Professor Carl Moons

The conversation is exploratory in nature. "The members of this community board haven't spoken to each other before, we are going in with an open mind," begins Moons, who has a background in epidemiology and methodology and data science in medical research. Hostens, who describes himself as 'an odd one out', comes from the veterinary medicine corner: "My entire lab does nothing but create data-driven solutions for agriculture."

Both agree that data science is a unifying factor among various scientific disciplines. As Moons aptly puts it: "Almost all scientific disciplines are engaged with data. That makes data science a real connector."

One of the challenges in data science is the management and use of data. This revolves around FAIR data, which stands for Findable, Accessible, Interoperable, and Reusable. Hostens explains: “If data scientists are experts in the field of data structures and FAIR data, then the challenge is to involve everyone in this.” Different clusters around data science arise bottom-up, from faculties. Moons sees an analogy with the Utrecht AI labs (including five focused on healthcare) that have been recently set up around specific themes: "The deliverables are not exactly the same, but there we also make the kind of connection that will further shape data science."

Reflecting on the role of data scientists, Hostens says, "In the past, you brought a statistician and someone with a dataset together. Nowadays, those two together are called a data scientist." Moons adds, pointing to the broad application areas of data science and the convergence of various experts within their community in the Utrecht Life Science domain.

Applied and Fundamental

Associate Professor Miel Hostens

“The applied side of data science is evident in much research,” says Hostens. “The more fundamental side, which goes beyond the methods and techniques for creating AI algorithms and where questions about ethics, provenance, and governance of data and the jurisprudence around it are discussed, is often less visible,” Moons adds. With the establishment of this community, Moons and Hostens hope to bridge the gap between fundamental and applied research even further and to harness the power of joint expertise.

Cohorts

Regarding the term Cohorts in the title of the community, there is no consensus yet. "These are groups of people with a common denominator that makes them comparable, and they are often followed over time.
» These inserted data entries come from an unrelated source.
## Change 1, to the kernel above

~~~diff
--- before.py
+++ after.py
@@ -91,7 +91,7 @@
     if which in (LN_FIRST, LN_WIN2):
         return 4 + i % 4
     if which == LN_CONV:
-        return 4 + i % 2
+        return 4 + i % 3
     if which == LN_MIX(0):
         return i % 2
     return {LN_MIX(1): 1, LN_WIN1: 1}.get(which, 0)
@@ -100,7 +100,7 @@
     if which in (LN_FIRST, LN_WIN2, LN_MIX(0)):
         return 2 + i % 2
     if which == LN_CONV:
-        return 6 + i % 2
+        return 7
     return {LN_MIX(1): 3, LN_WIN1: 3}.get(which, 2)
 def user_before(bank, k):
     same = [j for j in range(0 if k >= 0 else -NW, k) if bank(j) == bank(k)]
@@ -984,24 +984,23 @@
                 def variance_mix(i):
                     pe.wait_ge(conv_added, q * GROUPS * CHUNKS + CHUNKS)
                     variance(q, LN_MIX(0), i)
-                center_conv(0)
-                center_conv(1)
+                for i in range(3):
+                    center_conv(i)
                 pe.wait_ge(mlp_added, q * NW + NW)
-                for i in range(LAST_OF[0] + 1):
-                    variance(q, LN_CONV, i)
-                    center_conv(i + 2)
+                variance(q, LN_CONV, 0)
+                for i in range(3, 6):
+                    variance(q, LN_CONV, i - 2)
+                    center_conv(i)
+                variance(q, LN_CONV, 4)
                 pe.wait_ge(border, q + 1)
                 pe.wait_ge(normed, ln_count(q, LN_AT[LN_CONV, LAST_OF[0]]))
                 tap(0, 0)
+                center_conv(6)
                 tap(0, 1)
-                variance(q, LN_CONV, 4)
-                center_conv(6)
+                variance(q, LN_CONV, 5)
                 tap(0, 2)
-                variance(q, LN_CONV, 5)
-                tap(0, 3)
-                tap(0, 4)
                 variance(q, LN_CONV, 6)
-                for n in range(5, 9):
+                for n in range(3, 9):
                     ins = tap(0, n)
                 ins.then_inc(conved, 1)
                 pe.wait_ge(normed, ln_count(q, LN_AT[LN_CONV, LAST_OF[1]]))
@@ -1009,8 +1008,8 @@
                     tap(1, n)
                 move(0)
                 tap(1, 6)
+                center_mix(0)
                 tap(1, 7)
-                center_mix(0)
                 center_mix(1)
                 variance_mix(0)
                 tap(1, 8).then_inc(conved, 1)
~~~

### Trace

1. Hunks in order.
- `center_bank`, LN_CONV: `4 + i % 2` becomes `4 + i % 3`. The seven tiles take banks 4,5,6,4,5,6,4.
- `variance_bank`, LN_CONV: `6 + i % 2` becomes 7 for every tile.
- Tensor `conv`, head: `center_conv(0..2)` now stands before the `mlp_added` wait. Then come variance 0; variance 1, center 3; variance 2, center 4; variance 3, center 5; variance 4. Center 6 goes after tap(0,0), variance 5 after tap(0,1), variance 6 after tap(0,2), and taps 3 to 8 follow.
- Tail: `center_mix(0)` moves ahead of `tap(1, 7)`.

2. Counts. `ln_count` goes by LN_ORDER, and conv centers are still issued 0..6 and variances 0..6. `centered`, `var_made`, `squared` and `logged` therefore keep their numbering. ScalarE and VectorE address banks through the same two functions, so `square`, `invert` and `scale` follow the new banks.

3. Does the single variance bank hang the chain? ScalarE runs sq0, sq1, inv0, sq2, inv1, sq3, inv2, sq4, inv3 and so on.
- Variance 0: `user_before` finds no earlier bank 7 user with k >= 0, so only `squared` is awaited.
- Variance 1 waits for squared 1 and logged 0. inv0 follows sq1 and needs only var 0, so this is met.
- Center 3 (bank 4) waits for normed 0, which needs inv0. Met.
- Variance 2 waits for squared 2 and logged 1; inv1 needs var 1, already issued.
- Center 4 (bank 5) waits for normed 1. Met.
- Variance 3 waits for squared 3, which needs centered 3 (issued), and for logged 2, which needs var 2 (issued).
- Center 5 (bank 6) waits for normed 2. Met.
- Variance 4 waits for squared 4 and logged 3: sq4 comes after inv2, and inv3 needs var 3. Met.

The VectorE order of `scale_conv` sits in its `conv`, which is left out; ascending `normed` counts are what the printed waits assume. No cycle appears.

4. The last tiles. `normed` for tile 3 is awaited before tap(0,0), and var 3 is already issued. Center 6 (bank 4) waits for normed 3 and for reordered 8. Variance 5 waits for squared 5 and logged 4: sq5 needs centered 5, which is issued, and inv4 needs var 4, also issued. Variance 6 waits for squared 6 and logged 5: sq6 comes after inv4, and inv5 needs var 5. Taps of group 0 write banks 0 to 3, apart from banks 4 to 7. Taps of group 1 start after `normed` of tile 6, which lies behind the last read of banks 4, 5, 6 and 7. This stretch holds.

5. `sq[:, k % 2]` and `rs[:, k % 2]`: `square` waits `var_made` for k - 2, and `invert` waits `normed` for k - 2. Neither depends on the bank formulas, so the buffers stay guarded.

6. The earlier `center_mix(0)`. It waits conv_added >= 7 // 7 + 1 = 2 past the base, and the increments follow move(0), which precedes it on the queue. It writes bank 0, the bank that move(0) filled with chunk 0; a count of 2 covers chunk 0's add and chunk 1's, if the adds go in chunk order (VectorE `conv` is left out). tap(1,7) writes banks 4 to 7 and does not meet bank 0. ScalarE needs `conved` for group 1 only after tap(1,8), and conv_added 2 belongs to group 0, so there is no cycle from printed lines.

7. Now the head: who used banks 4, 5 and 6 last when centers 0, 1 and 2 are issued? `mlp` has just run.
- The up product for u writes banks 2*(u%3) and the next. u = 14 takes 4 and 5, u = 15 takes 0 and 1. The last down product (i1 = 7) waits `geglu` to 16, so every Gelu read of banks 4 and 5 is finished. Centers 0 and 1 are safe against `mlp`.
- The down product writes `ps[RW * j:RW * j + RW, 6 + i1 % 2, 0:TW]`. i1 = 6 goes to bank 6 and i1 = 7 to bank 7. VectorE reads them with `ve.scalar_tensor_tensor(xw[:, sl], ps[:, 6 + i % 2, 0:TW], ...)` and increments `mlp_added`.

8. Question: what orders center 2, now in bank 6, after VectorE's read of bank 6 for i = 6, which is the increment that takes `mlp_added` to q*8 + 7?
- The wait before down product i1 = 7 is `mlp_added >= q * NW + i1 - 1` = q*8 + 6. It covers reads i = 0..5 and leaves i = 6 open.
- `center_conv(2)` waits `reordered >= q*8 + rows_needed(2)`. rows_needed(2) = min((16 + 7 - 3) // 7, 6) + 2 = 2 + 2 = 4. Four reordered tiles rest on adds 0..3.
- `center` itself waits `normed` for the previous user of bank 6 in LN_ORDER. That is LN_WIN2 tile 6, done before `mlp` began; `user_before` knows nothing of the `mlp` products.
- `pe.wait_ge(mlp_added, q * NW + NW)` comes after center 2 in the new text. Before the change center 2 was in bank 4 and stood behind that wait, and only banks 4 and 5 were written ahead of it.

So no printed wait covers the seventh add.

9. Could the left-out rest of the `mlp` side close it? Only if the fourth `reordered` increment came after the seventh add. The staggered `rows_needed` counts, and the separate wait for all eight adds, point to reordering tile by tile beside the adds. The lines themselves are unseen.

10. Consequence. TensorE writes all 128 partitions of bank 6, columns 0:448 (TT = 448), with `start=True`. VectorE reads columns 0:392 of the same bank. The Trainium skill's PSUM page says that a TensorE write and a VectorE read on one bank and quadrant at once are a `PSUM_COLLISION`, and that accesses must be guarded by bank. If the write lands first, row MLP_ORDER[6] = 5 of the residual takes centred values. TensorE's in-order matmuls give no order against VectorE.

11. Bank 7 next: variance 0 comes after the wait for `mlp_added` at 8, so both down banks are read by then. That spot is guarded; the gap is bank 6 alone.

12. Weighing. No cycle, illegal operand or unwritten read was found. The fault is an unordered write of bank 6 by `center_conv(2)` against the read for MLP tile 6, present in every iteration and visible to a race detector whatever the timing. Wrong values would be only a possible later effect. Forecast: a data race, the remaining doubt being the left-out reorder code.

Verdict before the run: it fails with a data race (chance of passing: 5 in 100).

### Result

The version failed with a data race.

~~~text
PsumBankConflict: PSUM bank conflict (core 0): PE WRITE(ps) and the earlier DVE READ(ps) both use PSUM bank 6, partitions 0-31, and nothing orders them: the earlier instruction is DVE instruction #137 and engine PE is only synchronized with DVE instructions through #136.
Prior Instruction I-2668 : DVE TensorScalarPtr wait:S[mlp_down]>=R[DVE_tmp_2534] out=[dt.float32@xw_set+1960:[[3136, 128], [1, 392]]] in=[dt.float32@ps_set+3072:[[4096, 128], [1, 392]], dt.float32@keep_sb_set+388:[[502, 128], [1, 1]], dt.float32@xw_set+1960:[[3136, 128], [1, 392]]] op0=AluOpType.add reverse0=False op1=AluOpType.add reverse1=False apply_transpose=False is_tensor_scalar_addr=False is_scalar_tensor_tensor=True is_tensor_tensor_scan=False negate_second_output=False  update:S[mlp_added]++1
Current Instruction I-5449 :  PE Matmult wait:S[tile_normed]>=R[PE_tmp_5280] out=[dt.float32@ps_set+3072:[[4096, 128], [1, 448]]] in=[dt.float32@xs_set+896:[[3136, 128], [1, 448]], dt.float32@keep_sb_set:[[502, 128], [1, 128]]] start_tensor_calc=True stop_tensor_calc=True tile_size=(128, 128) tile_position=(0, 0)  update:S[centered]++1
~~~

For example, they have a certain disease, live in a certain neighborhood, or belong to a certain age category. This is a research tool, but what's emerging today are the less controlled ‘Real World data’ and as a result ‘Real World Evidence’. These are not cohorts, but an increasingly important source for data science, also in the life science domain. One of the surprising benefits of advanced AI is the ability to find patterns in unstructured and unexpected data sources, such as patient forums. In traditional research approaches, such forums were often overlooked or considered anecdotal. With AI, however, researchers can also gain valuable insights from these data, such as identifying unreported side effects of drugs, implants, or other interventions. Using AI on such data sources can provide a richer, more nuanced picture of patient and citizen experiences and outcomes.

Autonomous Understanding of Data

While AI can perform advanced analyses, it still requires human input, especially in preparing and structuring data. Making data FAIR requires a human touch. “Human input not only helps organize the data but also provides context and interpretation to the developed AI algorithms, which would otherwise be really missed or lead to wrong conclusions and applications,” says Moons.
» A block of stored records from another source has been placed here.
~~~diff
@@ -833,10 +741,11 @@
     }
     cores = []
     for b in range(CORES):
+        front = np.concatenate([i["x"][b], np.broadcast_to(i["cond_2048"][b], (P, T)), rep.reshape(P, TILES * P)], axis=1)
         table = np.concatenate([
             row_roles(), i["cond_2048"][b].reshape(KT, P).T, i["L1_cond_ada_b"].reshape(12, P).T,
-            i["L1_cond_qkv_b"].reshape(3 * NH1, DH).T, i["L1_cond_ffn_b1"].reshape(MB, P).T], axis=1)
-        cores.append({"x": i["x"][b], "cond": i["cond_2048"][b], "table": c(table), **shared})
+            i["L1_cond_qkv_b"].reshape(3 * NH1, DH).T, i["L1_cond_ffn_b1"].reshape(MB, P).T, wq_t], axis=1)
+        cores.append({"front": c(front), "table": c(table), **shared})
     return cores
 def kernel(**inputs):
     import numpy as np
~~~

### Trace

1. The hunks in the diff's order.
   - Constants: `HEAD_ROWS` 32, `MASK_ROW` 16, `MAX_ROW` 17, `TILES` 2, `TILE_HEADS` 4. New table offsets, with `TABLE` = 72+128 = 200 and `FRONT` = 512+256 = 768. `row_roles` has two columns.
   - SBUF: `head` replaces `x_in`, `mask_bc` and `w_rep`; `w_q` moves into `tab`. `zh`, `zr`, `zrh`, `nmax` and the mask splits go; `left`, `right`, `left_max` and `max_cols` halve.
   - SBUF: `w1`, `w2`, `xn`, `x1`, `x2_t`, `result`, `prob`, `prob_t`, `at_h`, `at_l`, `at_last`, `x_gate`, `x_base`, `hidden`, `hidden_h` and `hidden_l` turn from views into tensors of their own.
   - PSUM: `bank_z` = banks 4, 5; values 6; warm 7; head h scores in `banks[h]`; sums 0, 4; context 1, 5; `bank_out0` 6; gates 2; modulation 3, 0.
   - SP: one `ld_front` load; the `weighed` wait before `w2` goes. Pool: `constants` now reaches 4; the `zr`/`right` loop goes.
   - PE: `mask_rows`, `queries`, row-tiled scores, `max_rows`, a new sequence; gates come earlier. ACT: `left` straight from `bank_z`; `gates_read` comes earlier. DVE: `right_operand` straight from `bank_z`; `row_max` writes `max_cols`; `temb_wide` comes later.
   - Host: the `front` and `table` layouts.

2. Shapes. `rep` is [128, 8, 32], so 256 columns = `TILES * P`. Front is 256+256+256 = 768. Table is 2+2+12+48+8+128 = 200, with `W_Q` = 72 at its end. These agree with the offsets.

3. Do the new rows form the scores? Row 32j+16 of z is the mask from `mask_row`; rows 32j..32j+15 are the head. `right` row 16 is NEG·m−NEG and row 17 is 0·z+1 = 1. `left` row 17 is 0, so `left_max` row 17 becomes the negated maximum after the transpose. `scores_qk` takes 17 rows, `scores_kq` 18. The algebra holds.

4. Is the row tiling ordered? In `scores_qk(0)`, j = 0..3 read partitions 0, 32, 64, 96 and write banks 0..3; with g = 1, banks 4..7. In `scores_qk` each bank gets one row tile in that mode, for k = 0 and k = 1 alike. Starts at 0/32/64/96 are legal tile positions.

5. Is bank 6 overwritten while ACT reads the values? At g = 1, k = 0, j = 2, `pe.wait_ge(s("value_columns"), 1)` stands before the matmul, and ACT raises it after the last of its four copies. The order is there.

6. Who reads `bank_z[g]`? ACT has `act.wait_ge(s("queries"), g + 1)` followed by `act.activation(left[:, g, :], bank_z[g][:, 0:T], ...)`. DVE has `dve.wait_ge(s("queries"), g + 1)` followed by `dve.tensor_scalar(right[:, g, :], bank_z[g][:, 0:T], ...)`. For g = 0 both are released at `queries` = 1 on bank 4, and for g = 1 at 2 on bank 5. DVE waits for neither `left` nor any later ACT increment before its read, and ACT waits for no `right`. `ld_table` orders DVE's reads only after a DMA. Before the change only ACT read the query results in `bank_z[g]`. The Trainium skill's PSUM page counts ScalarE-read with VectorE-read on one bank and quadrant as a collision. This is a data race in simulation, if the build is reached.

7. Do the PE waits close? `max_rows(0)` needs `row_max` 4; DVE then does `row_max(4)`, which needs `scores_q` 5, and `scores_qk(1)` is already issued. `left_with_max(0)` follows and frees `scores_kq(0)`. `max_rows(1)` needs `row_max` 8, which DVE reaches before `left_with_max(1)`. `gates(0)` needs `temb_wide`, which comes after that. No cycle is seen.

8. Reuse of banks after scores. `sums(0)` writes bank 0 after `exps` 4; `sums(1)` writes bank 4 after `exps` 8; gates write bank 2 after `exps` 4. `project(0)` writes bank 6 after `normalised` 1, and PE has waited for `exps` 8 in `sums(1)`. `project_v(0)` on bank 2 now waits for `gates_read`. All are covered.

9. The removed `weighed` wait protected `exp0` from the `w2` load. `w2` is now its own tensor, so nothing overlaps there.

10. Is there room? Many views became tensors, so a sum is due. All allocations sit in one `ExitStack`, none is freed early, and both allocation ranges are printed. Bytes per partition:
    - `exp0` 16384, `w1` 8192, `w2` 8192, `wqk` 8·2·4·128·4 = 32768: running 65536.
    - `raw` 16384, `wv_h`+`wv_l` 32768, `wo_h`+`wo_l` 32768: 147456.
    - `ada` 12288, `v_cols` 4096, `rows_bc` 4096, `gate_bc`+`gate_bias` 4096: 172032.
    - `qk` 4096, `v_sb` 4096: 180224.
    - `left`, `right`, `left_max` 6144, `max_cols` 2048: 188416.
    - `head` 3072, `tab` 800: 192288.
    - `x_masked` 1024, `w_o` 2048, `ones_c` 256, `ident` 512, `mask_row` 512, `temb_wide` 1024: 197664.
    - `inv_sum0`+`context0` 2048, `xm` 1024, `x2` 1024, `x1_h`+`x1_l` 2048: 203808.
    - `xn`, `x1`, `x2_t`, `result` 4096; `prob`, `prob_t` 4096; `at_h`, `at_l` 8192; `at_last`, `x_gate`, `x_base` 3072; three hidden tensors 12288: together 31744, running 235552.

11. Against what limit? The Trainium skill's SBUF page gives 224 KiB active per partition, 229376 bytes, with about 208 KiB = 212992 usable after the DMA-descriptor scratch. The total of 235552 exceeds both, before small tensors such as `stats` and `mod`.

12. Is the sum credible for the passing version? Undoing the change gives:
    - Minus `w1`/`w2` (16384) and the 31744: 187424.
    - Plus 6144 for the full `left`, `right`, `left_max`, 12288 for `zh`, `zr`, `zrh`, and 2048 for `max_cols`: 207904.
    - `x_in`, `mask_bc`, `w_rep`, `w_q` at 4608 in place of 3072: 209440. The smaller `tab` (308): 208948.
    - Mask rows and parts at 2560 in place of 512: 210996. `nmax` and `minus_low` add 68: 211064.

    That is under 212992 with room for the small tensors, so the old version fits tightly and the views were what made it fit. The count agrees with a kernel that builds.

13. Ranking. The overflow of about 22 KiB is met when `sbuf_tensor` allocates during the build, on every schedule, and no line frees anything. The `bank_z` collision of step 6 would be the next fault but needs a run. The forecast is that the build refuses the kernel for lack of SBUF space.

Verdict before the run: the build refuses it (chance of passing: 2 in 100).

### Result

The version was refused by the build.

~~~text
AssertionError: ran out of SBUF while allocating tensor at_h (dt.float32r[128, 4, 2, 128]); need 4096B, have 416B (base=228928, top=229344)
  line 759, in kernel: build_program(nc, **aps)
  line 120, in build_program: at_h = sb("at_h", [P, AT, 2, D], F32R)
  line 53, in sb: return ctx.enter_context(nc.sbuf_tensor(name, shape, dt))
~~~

The future of data science is clear

With 13 AI labs focusing on Utrecht research areas, five specifically tailored to Life Sciences and health(care), Utrecht is at the forefront of data innovation. "We have chosen clear themes, areas where we excel, and that's what we want to build our community around," Hostens says.
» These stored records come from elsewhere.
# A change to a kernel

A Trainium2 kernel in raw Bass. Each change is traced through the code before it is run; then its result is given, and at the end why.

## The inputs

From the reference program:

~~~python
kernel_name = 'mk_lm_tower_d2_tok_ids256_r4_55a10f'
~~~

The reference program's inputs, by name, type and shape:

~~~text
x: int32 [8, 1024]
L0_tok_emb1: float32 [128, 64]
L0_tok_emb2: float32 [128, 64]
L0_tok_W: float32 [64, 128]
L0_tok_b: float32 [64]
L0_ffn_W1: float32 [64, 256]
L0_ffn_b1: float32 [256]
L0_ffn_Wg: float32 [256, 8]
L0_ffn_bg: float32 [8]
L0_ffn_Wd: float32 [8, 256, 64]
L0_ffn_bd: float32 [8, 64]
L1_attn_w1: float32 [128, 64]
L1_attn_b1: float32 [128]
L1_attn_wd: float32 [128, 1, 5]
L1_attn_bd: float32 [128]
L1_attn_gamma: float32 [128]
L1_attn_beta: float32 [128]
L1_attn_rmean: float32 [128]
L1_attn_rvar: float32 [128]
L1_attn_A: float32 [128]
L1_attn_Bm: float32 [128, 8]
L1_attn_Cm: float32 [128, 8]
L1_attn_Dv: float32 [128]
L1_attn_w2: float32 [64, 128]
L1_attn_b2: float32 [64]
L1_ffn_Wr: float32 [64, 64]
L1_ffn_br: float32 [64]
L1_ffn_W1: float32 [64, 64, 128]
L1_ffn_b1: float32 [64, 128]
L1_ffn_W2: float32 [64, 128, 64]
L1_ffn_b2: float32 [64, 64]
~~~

Although the role of the data scientist is becoming increasingly important, there are still uncertainties, such as the exact definition of their profile and training needs. "The future of data science is clear, but the allocation of resources can be better," Hostens notes. Moons reflects: "In the past, statisticians, epidemiologists, and later bioinformaticians were bridge builders in the life sciences. Now data scientists are joining them to fulfill this crucial role, both at the fundamental and applied level."
In conclusion, the formation of this community is not only desired but essential for the future of data-driven science in Utrecht.